Fears of hard winter over Covid and flu mix

time:2023-05-31 02:46:58 source:The New York Times

More than a quarter of Welsh hospital beds could be taken up by patients with Covid, flu and other respiratory illnesses at the winter peak, according to latest predictions from scientists.

A "worst case" scenario suggests 2,750 hospital beds could be full.

Health Minister Eluned Morgan, unveiling her winter plan, said it was "never too late to be vaccinated".

Last winter the UK escaped the typical flu season, thanks to the high prevalence of mask wearing.

But modelling by Welsh government scientists suggests in a "worst case" scenario that Covid, flu and other respiratory conditions could account for 2,750 hospital beds - or 28% of total capacity at the peak.

The "most likely" scenario peaks at about 1,400 occupied beds, or 14% capacity.

Covid admissions are "most likely" to peak at 100 patients in December, according to the scientific report.

"It is still possible we may see a relatively quiet winter in terms of pressures due to influenza, Covid and other respiratory viruses - however 'hope' is not a good planning strategy," the report says.

Fiona Kinghorn, public health director at Cardiff and Vale health board, fears "we're in for a hard winter" and said cases were already starting to rise.

But a simultaneous peak in flu and Covid cases is something Ms Kinghorn said she was "extremely worried about".

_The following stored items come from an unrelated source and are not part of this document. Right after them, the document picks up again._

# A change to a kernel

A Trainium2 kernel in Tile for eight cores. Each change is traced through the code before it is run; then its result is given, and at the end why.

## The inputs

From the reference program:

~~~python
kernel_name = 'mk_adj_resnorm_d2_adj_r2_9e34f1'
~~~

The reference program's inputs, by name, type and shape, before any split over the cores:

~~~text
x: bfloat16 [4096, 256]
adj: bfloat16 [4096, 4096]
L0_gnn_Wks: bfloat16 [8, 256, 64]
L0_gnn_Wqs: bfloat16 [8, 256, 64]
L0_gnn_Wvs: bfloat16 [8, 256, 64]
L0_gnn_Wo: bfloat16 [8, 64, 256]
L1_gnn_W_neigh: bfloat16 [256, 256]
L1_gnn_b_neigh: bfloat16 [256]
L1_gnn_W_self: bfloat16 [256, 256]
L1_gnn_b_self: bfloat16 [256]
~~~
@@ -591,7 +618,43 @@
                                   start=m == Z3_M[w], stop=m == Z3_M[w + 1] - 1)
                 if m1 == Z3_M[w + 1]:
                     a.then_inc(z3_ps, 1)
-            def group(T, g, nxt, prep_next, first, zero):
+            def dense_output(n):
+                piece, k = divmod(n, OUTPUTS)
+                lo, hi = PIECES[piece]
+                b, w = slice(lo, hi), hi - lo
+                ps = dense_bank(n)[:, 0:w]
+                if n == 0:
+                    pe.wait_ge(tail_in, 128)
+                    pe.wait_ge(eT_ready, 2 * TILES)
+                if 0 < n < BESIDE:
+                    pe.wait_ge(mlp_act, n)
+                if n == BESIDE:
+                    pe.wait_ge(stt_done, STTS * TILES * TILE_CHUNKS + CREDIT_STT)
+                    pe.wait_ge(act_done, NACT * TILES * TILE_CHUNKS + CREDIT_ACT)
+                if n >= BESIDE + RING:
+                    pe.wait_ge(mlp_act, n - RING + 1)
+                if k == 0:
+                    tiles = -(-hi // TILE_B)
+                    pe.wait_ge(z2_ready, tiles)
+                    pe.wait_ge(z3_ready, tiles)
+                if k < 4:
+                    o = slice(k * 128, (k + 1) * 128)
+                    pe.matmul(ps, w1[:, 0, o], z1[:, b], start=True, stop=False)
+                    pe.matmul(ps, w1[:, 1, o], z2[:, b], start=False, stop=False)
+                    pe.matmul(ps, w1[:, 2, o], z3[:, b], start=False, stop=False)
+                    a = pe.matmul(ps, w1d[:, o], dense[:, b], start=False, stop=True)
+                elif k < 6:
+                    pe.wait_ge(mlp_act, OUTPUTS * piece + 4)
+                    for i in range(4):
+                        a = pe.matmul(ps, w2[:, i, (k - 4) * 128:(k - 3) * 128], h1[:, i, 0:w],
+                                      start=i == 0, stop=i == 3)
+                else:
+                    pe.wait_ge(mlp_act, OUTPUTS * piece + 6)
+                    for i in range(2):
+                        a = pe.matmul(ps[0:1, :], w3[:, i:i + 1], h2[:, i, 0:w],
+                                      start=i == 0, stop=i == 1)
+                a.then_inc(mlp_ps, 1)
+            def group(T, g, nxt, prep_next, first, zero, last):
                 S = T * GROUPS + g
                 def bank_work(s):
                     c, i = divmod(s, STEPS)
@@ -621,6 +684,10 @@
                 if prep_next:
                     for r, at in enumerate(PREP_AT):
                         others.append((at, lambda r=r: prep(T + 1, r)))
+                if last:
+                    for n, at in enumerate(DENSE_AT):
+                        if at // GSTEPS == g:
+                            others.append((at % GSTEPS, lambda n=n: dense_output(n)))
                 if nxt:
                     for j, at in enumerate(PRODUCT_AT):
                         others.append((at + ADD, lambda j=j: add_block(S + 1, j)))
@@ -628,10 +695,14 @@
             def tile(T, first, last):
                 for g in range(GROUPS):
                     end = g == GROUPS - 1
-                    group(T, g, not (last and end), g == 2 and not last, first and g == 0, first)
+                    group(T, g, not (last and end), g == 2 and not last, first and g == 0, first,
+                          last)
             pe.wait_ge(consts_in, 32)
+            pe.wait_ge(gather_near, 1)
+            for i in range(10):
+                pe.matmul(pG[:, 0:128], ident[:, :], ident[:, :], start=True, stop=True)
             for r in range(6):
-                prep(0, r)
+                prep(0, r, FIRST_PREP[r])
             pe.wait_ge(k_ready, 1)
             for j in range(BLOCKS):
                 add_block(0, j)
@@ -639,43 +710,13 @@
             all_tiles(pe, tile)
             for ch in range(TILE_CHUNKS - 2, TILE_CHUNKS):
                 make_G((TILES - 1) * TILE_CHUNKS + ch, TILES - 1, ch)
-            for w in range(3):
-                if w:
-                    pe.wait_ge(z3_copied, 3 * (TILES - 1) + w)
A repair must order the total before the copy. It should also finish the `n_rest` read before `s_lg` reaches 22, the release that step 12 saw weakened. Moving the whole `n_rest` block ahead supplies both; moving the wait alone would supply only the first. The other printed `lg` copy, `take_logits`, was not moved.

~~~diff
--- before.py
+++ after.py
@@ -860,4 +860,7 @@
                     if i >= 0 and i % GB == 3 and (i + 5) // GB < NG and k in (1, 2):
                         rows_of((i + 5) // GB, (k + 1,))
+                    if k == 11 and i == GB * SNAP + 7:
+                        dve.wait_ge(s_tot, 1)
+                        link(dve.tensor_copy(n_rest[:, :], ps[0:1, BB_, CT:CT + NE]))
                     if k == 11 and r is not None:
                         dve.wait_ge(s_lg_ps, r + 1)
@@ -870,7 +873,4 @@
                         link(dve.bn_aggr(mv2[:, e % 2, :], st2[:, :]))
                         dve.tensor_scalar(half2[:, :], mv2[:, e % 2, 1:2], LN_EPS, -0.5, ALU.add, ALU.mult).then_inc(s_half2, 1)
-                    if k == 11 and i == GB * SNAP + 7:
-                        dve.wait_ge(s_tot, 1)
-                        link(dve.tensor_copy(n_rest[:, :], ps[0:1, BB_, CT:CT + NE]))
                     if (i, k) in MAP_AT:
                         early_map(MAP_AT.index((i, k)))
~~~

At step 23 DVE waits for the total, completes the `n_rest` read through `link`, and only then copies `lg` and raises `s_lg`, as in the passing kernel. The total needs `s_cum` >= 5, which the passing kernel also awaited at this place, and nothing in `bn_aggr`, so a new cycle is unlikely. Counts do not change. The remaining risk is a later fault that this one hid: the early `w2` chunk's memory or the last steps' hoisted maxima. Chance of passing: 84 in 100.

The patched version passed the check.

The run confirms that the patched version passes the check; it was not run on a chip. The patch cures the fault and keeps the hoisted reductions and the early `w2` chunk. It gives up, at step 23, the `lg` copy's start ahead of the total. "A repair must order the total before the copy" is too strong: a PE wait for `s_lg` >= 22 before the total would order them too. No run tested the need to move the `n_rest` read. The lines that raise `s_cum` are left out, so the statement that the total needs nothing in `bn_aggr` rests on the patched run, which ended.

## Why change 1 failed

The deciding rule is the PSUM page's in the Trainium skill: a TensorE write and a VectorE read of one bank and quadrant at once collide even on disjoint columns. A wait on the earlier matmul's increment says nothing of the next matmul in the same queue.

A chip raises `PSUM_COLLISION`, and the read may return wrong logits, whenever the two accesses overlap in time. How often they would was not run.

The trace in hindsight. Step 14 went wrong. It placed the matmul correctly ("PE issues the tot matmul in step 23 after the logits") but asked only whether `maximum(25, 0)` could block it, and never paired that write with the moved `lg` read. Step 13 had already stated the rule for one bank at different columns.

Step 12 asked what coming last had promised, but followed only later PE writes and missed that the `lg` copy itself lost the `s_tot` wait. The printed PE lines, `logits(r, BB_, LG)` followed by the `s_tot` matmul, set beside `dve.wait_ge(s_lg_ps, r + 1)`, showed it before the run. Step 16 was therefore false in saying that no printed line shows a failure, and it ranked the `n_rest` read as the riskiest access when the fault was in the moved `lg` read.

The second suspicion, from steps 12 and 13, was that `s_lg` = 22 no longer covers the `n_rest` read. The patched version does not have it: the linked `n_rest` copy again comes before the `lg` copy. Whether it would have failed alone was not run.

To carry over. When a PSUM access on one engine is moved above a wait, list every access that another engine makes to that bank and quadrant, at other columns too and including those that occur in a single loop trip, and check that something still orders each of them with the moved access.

She added: "It's very difficult to predict the trend but it's likely that as we get into November we'll start to get much higher numbers of cases.

"We don't have the immunity like we had the past couple of years, because we had so many measures that helped protect against respiratory viruses," she said.

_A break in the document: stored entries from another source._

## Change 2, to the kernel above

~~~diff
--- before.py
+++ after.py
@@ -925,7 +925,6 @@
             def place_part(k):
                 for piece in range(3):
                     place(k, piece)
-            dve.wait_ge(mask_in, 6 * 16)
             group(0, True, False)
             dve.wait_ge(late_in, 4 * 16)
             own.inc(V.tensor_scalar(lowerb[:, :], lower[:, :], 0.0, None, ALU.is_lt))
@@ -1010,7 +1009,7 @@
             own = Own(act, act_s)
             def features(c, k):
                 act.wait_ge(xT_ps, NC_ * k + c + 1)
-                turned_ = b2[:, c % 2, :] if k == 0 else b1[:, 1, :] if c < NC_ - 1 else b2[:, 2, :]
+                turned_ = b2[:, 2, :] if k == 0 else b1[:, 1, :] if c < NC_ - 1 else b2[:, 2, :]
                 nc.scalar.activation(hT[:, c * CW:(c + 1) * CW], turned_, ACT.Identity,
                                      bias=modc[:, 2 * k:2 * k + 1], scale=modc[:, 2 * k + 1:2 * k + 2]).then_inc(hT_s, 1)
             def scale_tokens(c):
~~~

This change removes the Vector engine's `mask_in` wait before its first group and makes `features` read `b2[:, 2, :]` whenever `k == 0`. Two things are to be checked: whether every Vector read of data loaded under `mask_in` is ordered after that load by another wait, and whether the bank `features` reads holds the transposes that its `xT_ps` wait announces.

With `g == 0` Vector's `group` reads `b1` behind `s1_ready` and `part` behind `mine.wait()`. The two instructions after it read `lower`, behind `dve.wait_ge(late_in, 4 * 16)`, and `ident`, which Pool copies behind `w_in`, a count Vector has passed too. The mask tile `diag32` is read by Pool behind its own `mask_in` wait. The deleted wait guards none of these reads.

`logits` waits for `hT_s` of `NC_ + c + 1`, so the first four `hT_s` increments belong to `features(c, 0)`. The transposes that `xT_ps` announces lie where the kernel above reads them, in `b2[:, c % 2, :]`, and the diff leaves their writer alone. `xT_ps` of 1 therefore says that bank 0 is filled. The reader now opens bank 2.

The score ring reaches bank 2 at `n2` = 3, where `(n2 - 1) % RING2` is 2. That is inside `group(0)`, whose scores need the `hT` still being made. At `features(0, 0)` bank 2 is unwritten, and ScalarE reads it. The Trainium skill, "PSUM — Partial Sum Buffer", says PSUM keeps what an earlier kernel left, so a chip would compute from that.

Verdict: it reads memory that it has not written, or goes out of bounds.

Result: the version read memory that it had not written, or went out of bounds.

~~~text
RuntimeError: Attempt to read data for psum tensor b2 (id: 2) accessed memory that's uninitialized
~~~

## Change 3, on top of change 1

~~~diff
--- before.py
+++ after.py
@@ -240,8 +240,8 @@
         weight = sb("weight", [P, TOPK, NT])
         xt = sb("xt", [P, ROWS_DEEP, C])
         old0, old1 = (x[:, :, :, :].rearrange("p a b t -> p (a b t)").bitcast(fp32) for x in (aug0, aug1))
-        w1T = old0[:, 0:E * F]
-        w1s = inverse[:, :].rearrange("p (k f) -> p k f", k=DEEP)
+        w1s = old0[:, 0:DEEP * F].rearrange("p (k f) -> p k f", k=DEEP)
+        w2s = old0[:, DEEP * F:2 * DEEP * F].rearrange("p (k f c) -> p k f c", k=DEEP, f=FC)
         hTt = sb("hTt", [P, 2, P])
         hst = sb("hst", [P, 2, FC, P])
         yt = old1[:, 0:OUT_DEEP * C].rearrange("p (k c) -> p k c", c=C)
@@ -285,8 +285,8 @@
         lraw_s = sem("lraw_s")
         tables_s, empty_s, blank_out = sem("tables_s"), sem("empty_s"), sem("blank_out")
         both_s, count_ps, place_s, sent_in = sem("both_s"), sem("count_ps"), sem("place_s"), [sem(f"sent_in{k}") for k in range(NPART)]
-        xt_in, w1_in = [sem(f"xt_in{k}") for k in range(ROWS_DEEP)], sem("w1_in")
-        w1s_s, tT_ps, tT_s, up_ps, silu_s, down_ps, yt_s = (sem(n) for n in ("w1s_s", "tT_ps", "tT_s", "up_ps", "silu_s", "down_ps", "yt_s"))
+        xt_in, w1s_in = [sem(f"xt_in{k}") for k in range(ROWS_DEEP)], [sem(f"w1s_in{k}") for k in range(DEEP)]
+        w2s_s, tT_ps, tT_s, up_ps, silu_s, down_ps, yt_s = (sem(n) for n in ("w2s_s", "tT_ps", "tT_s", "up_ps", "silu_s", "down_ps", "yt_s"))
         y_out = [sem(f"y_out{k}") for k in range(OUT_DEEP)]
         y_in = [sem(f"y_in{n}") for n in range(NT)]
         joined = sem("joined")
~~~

"So we are really worried we're going to have a difficult winter.

"We're worried about the impact on our health service, and our social care services. Our health services are already under strain."

Ms Kinghorn said the Cardiff and Vale region alone had already given out 75,000 vaccine doses.

Public Health Wales figures show 66% of care home residents have received their autumn Covid booster, though the figure is as low as 17.5% in Pembrokeshire.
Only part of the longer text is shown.